▸ **INPUT RECORDS**

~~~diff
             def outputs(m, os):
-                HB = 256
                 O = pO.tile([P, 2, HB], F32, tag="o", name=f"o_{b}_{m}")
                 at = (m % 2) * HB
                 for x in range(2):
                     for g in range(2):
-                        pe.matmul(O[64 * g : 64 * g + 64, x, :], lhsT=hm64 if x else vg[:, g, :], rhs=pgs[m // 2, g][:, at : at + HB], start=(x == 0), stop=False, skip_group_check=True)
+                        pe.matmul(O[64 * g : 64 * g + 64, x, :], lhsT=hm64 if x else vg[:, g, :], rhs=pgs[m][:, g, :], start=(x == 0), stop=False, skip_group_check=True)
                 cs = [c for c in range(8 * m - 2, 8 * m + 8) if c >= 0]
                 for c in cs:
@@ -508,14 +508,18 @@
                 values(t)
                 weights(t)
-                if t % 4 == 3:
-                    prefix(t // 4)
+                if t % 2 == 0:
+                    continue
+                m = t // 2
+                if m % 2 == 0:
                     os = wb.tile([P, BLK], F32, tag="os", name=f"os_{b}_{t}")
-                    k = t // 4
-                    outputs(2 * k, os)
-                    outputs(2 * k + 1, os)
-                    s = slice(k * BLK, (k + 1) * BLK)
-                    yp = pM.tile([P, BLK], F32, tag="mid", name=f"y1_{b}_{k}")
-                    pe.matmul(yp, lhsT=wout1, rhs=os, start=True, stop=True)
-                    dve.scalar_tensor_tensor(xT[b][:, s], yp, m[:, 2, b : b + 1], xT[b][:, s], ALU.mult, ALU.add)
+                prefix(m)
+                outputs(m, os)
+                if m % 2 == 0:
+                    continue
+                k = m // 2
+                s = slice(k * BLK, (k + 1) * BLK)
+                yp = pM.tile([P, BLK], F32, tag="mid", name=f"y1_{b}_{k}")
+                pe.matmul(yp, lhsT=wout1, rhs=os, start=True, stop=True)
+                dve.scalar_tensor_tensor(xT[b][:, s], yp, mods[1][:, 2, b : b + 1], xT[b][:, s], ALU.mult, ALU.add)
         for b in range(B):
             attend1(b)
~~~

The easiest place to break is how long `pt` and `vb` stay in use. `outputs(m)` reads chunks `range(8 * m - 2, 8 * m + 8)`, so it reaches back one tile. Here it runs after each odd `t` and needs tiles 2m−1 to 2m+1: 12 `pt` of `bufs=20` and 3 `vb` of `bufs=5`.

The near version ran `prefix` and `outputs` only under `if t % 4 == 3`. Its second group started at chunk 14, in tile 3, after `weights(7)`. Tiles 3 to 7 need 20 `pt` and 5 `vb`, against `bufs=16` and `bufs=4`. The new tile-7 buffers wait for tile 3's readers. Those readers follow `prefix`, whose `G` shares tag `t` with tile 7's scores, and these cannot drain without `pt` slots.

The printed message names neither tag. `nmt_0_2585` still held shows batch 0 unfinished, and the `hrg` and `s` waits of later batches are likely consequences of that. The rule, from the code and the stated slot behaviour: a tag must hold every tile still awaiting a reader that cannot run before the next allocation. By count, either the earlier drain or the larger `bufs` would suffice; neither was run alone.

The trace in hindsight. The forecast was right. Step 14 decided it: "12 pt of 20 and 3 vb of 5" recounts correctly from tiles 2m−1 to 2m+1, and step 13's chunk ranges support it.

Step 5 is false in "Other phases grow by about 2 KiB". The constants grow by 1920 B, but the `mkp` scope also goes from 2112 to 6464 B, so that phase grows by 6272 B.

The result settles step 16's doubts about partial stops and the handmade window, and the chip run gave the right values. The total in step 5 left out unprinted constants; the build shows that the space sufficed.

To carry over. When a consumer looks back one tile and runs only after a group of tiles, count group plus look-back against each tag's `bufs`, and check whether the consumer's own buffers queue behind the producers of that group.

▸ **WHAT THE EXERCISE ASKS**
Search the data and copy each line containing "cannot".

▸ **ANSWER TO THE EXERCISE**
The near version ran `prefix` and `outputs` only under `if t % 4 == 3`. Its second group started at chunk 14, in tile 3, after `weights(7)`. Tiles 3 to 7 need 20 `pt` and 5 `vb`, against `bufs=16` and `bufs=4`. The new tile-7 buffers wait for tile 3's readers. Those readers follow `prefix`, whose `G` shares tag `t` with tile 7's scores, and these cannot drain without `pt` slots.
The printed message names neither tag. `nmt_0_2585` still held shows batch 0 unfinished, and the `hrg` and `s` waits of later batches are likely consequences of that. The rule, from the code and the stated slot behaviour: a tag must hold every tile still awaiting a reader that cannot run before the next allocation. By count, either the earlier drain or the larger `bufs` would suffice; neither was run alone.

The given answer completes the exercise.